Change occurring In Real Estate Markets

November 26th, 2005

What a mixed bag of information relating to the housing market. Home builders slow the pace of building to 6 year lows, and interest rates are at 2 year highs. In spite of this, a record number of homes will probably be sold again in 2005.

Reporting from a medium size market in the Midwest, Springfield IL., we just might represent a microcosm of what is occurring nationally. Our market has the good news of a record 8th straight year in the number of homes sold, and our sales pending under contract are running 21% ahead of last year at this time. All sounds good for home sellers so far, right?

What the national home builders are reporting is true here as well, homes are sitting on the market longer before selling. Why? Can’t say for the nation, however our market has the largest number of homes listed for sale in history. Forget interest rates as the major impact player, and look to supply versus demand.

Our local economy is on solid footing with unemployment below 5%, average income above state averages, and one of the most affordable housing markets in America. Why are so many people selling? Tough question to answer. Many are from excess builder inventory, many are sellers that have built custom homes and need to sell their current home, many have purchased another home before selling their current home. Regardless of where all these home sellers have come from, there are enough homes on the market to meet demand without listing another home for sale until April.

What happens when supply exceeds demand? What happens when interest rates rise? Both combine to stabilize prices. We’ve heard the stories of 55% appreciation in some markets, but not here. During the boom years of the 1990’s the Springfield market appreciated a total of 9.9%, for the entire decade!

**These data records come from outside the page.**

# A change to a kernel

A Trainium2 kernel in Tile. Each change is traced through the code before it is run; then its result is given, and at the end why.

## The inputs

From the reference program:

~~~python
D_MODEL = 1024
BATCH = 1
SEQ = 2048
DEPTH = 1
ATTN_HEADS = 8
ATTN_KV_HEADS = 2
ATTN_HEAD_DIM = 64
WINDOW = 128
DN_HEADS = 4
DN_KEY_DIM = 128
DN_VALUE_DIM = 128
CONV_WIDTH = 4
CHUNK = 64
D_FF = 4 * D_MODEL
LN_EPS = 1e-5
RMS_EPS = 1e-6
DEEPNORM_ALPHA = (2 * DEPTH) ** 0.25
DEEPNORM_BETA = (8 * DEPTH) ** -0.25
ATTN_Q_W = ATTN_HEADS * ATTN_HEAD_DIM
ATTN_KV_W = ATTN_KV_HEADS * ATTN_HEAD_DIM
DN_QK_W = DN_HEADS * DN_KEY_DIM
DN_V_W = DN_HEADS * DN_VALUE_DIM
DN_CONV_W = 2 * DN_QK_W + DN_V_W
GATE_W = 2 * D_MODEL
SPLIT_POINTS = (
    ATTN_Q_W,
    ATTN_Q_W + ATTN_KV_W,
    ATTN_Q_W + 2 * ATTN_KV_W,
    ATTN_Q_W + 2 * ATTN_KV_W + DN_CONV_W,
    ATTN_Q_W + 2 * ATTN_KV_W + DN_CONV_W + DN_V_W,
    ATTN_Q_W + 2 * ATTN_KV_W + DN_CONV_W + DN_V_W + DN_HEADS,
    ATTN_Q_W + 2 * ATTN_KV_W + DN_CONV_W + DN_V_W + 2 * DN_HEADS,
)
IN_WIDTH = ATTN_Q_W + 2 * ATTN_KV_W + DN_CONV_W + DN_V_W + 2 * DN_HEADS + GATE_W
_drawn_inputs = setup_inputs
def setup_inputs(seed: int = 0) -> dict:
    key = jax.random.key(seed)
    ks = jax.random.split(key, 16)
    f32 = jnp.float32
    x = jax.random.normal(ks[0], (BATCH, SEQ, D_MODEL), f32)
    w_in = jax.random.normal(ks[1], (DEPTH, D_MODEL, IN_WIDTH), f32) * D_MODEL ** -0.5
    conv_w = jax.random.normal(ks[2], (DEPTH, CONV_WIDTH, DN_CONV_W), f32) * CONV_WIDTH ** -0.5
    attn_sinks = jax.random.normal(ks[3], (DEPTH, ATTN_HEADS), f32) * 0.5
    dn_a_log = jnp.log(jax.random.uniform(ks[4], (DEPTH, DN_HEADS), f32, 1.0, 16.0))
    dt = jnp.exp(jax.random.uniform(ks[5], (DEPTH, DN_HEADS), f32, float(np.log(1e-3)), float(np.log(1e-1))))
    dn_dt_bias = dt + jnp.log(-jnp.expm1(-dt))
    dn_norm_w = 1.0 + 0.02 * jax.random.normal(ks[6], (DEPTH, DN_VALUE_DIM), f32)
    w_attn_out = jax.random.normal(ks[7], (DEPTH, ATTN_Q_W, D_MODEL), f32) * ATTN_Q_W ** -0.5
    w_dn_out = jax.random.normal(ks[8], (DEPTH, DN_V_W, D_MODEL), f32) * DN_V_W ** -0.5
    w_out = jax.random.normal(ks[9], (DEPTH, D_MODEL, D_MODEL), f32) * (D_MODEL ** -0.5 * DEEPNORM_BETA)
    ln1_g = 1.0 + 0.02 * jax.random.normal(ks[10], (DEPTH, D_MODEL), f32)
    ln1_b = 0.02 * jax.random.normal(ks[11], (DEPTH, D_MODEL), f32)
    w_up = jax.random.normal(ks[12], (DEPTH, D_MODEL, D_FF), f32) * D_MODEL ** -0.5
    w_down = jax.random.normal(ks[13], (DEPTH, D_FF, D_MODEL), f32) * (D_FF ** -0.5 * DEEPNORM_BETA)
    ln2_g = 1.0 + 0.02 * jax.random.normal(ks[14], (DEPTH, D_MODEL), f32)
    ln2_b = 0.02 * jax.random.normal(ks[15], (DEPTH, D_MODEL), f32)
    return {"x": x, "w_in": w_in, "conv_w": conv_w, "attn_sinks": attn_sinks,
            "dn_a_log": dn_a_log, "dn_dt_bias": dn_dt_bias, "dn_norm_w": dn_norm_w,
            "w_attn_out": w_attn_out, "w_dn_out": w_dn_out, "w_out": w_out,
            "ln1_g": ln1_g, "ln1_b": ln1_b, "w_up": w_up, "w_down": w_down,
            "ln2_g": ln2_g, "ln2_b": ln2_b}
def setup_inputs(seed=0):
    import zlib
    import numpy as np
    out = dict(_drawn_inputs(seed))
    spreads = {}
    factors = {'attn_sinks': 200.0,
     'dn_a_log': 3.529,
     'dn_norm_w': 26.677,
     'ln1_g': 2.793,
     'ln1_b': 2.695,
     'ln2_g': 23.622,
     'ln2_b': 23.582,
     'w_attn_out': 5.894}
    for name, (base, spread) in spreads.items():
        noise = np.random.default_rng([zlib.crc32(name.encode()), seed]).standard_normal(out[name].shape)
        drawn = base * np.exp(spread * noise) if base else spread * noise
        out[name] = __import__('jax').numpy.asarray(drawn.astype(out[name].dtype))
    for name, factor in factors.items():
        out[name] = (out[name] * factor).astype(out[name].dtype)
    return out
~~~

Things have changed with the cost of new construction going up, and we are now realizing some whopping 4 to 6% annual appreciation gains!

What we are experiencing here in the Midwest will probably be felt nationwide. First prices flatten, and then fall. Of course it depends upon where you live, the higher your appreciation rates have been the steeper the fall, the more moderate your appreciation rates are, the more moderate the fall in prices.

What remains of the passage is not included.